Bees are surprisingly good learners and recent research shows individuals can learn faces, add and subtract and even process the concept of zero. Bees learn complex tasks through trial and error, where a reward of sugar water is provided for correctly solving a problem.
Teaching bees arithmetic
We were very interested to discover whether all individual bees would learn complex tasks in a similar way. Would each individual show similar learning performance throughout training, or would individuals demonstrate different learning strategies?
One foundation math skill we all learn at about preschool age is how to add and subtract numbers. Arithmetic is not a trivial task. It requires long-term memory of rules associated with particular symbols like plus or minus, as well as short-term memory of what particular numbers to manipulate in a given instance.
When we trained bees to add and subtract, we evaluated how many trials it took each bee to acquire the task, and summarised the data examining how individuals learn in a video.
We were surprised to see that all bees did not learn the task at the same stage of training. Instead, different individuals acquired the capacity to solve the problem after a different number of trials.
There was no common learning stage throughout the trials where bees achieved success. Rather the task required bees to try different strategies to see what worked. In particular, the opportunity to learn from mistakes was critical to enabling the bees to learn math-based problems.

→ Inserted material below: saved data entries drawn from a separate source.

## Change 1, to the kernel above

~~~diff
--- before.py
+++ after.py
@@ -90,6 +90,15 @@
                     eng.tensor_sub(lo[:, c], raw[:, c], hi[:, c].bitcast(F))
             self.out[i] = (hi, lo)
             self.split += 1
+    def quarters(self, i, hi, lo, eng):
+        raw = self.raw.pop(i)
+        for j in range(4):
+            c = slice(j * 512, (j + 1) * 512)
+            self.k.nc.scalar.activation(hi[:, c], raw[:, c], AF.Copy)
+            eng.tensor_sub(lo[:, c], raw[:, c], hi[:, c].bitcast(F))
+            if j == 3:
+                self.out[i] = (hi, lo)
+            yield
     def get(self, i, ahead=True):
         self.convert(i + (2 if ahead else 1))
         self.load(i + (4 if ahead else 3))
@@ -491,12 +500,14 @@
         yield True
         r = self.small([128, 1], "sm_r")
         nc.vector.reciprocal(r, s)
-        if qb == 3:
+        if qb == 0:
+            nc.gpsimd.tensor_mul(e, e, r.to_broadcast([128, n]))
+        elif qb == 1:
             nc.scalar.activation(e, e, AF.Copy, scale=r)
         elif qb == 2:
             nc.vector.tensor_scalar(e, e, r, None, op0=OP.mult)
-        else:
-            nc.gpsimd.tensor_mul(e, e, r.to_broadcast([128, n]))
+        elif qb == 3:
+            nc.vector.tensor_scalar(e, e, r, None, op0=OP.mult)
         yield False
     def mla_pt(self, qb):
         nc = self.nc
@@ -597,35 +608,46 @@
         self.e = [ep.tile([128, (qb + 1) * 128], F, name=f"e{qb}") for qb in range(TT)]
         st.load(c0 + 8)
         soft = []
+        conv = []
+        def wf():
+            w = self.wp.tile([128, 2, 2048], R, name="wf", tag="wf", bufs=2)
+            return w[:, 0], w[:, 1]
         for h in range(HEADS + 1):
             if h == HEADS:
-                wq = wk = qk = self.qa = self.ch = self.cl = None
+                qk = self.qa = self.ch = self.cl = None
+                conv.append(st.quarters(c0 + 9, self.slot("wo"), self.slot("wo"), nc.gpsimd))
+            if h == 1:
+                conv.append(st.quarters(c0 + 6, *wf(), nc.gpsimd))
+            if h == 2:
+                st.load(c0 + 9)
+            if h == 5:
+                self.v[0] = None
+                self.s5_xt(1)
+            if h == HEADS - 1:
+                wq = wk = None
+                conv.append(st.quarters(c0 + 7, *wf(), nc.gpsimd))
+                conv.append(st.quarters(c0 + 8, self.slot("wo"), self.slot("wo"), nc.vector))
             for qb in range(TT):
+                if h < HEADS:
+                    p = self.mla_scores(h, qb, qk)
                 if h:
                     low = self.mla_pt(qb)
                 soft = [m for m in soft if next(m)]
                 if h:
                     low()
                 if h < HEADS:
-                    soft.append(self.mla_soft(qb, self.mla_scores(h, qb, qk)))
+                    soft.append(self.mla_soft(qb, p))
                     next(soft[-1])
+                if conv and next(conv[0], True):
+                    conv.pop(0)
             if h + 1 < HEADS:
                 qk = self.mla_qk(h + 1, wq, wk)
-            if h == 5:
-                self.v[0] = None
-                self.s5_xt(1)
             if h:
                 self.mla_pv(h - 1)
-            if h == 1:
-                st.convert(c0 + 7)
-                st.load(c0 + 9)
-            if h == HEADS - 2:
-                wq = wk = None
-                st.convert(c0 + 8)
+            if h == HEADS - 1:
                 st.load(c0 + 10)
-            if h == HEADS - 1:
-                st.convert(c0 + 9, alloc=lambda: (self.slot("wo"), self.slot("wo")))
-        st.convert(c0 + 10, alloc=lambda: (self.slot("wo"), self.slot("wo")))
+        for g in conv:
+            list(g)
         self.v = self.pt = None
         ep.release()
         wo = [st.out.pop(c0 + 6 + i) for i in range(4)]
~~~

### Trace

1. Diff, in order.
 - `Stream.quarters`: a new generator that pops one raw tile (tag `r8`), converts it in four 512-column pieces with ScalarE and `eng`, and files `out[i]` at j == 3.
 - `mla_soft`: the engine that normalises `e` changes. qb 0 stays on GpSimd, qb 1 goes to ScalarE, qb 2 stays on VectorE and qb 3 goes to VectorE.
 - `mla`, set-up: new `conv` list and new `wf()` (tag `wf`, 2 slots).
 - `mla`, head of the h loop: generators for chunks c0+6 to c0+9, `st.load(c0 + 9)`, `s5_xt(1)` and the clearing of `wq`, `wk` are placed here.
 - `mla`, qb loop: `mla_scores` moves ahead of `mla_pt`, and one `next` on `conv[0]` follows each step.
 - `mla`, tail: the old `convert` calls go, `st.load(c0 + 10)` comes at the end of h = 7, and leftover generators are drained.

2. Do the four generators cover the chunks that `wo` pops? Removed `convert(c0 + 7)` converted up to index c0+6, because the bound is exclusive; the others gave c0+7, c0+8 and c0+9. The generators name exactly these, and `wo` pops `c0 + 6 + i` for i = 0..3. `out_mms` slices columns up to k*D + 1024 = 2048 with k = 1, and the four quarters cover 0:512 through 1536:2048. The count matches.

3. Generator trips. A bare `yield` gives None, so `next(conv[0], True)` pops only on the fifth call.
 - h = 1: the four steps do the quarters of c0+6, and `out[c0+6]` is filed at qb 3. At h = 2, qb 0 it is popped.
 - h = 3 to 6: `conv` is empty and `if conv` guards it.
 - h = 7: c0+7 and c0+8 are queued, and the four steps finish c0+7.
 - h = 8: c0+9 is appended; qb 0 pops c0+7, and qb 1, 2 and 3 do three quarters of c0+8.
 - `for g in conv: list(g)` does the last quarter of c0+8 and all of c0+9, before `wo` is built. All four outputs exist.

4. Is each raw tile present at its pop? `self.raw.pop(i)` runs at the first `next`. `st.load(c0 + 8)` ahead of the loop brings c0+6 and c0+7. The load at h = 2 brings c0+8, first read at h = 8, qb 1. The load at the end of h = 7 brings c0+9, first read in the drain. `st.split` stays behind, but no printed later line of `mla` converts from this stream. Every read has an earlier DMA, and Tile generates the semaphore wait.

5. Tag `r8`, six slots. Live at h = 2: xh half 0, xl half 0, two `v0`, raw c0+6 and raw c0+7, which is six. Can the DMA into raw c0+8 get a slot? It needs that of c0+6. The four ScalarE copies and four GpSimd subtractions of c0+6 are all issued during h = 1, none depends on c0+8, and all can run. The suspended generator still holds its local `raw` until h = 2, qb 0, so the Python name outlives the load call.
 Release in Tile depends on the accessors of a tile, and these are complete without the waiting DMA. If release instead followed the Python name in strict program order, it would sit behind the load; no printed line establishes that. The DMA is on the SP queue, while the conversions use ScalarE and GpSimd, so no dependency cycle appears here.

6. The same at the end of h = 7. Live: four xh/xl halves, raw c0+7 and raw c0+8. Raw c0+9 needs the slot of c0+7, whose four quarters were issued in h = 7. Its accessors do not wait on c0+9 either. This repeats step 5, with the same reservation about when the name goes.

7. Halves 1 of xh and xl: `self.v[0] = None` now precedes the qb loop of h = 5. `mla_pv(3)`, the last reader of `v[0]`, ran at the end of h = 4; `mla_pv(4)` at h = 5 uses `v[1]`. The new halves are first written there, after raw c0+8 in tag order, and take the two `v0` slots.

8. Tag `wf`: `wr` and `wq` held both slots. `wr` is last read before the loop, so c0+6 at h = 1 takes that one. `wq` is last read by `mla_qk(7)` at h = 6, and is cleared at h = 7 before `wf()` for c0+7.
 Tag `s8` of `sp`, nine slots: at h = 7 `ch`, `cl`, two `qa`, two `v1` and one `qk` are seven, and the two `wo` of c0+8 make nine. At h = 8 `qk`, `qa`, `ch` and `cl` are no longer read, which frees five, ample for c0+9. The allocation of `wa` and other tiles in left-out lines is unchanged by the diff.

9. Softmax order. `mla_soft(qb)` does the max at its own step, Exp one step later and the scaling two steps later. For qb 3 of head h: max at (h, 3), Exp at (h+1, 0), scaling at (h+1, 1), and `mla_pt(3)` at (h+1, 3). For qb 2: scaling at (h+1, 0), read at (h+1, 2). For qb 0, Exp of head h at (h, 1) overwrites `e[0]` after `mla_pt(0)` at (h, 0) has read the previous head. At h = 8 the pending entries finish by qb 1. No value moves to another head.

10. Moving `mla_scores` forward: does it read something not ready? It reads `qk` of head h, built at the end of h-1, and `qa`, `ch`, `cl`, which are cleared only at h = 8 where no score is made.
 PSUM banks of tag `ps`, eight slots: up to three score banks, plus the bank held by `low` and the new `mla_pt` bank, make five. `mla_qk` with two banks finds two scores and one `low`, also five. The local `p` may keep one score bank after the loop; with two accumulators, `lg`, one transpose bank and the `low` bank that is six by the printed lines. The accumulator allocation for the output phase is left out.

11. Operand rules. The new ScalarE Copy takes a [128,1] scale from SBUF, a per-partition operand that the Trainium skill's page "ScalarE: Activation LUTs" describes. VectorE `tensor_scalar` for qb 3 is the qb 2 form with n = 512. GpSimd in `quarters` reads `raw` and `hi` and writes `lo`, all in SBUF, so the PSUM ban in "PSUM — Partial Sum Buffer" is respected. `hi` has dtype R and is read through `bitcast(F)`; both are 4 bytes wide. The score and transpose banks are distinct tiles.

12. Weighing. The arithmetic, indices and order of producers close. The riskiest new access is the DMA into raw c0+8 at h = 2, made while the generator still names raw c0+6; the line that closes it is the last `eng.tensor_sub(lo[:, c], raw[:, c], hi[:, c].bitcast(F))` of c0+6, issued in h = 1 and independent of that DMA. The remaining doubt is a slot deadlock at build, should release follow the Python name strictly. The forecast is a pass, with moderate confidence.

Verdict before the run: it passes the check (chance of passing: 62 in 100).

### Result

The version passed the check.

This finding suggests that when brains have to learn multi-stage problems involving different types of memory, an opportunity for exploratory behaviour is what nature prefers.
What this means
Humans and bees last shared a common ancestor about 600 million years ago. However, we share a large number of genes and it is likely we have some similarities in how we process information.

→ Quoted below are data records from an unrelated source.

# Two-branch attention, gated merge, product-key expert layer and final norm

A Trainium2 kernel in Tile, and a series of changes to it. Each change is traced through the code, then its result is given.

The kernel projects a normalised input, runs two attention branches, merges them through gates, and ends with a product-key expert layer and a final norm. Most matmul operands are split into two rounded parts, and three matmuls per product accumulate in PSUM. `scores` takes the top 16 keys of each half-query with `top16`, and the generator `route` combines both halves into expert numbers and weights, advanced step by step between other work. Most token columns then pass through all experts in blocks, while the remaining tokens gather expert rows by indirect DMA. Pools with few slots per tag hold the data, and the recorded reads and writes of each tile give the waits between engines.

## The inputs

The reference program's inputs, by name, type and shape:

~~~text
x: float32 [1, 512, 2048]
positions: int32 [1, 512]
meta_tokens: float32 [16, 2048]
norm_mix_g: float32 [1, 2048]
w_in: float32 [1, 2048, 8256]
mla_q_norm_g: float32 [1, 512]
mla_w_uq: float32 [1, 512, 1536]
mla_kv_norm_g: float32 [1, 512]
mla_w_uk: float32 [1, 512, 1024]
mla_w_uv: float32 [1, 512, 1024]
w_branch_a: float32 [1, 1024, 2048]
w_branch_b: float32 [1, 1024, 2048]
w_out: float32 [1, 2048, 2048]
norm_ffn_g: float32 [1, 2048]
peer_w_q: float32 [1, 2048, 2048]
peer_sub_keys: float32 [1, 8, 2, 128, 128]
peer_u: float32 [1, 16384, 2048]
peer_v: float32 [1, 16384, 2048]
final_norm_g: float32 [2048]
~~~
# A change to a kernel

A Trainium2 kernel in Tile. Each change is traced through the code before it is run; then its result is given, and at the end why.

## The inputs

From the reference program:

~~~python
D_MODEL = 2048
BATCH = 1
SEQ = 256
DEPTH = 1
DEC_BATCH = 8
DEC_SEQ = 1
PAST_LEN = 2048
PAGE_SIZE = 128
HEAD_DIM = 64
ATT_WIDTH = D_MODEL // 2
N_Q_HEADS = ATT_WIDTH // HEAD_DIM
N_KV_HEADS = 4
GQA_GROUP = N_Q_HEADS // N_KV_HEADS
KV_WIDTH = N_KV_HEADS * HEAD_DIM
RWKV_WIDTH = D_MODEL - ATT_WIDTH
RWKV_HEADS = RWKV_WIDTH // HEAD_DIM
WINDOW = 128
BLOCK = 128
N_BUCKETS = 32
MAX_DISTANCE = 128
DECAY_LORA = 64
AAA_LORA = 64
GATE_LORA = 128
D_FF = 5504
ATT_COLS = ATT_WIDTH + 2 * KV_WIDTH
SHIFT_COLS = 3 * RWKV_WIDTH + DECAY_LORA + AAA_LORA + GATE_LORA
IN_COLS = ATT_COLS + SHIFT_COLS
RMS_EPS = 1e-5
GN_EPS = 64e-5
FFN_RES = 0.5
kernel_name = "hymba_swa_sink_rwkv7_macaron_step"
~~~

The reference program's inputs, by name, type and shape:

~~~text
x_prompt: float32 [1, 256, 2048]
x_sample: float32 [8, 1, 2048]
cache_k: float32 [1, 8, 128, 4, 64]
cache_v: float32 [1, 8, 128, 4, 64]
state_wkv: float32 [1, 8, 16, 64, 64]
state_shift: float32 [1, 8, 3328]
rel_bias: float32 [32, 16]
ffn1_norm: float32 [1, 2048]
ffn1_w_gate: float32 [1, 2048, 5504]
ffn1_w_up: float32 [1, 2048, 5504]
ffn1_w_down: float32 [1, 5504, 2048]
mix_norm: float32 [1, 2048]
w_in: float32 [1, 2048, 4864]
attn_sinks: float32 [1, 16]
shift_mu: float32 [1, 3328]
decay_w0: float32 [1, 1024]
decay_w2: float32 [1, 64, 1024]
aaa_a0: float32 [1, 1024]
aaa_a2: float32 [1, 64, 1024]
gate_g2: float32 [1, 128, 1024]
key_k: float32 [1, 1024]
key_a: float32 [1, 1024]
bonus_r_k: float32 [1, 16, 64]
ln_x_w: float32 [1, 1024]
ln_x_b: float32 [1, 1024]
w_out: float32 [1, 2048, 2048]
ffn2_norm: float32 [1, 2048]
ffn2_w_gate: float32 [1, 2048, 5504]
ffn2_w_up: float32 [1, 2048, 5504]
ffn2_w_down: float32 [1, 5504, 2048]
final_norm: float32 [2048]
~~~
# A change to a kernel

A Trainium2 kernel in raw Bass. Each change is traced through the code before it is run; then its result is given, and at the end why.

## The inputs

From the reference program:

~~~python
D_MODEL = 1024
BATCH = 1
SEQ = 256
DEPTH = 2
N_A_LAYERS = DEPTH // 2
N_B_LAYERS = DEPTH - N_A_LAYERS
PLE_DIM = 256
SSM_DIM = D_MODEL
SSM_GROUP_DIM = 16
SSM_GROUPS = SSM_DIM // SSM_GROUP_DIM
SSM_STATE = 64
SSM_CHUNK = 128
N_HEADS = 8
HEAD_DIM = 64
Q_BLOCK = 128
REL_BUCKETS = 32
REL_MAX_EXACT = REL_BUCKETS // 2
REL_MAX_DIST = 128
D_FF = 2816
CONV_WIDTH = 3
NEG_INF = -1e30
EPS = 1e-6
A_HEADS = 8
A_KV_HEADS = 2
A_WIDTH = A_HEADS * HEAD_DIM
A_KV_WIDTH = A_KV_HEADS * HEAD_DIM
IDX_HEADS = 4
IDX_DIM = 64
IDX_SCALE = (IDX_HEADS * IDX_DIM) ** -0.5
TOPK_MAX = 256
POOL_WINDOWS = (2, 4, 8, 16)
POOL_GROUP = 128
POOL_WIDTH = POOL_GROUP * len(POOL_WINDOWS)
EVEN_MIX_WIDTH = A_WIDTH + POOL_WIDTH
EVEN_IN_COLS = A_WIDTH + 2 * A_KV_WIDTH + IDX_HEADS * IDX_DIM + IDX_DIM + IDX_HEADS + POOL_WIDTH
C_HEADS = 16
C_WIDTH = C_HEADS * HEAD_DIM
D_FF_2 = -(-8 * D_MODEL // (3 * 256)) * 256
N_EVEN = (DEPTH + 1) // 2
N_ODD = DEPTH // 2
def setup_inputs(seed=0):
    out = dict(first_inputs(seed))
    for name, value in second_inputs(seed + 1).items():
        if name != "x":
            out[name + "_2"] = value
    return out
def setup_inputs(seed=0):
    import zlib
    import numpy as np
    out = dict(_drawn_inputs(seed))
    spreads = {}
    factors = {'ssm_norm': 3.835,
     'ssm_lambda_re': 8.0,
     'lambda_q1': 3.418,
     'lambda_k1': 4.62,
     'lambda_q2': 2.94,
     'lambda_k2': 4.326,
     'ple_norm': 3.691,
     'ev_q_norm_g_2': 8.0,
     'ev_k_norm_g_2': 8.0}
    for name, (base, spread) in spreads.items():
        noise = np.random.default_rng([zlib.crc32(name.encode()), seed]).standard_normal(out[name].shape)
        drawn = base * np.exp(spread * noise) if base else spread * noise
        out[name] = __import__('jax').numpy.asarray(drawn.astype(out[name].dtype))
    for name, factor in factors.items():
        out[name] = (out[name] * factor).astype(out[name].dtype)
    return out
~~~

We know that bees and humans have a common way of processing numbers from one to four, for instance, suggesting that learning processes may be linked to evolutionary conserved mechanisms. So bees’ improved results when learning maths problems in an individual exploratory fashion suggests this may be how humans too are wired to acquire new skills.
Indeed, some recent research in learning and learning difficulties in children has found evidence that individuals frequently see and learn in different ways depending on environmental context.
Our biology may be programmed to encourage exploratory learning, rather than trying to acquire information in a set prescribed way. If so, our education systems should take this into consideration. This idea may not be new, but may face challenges if computer-based learning is increasingly adopted as there is a risk that limited programming could limit learning styles.
On the other hand, the clever use of exploratory learning environments – digital or physical – may enhance learning outcomes. We should not shy away from examining how our evolutionary history impacts learning and using this to our advantage. Understanding evolutionary principles could help in designing learning environments best suited to encouraging exploration for optimal learning, for example.
Adrian Dyer, Associate Professor, RMIT University. Elizabeth Jayne White, Professor ECE, RMIT University. Jair Garcia, Research fellow, RMIT University. Scarlett Howard, Postdoctoral research fellow, Université de Toulouse III - Paul Sabatier.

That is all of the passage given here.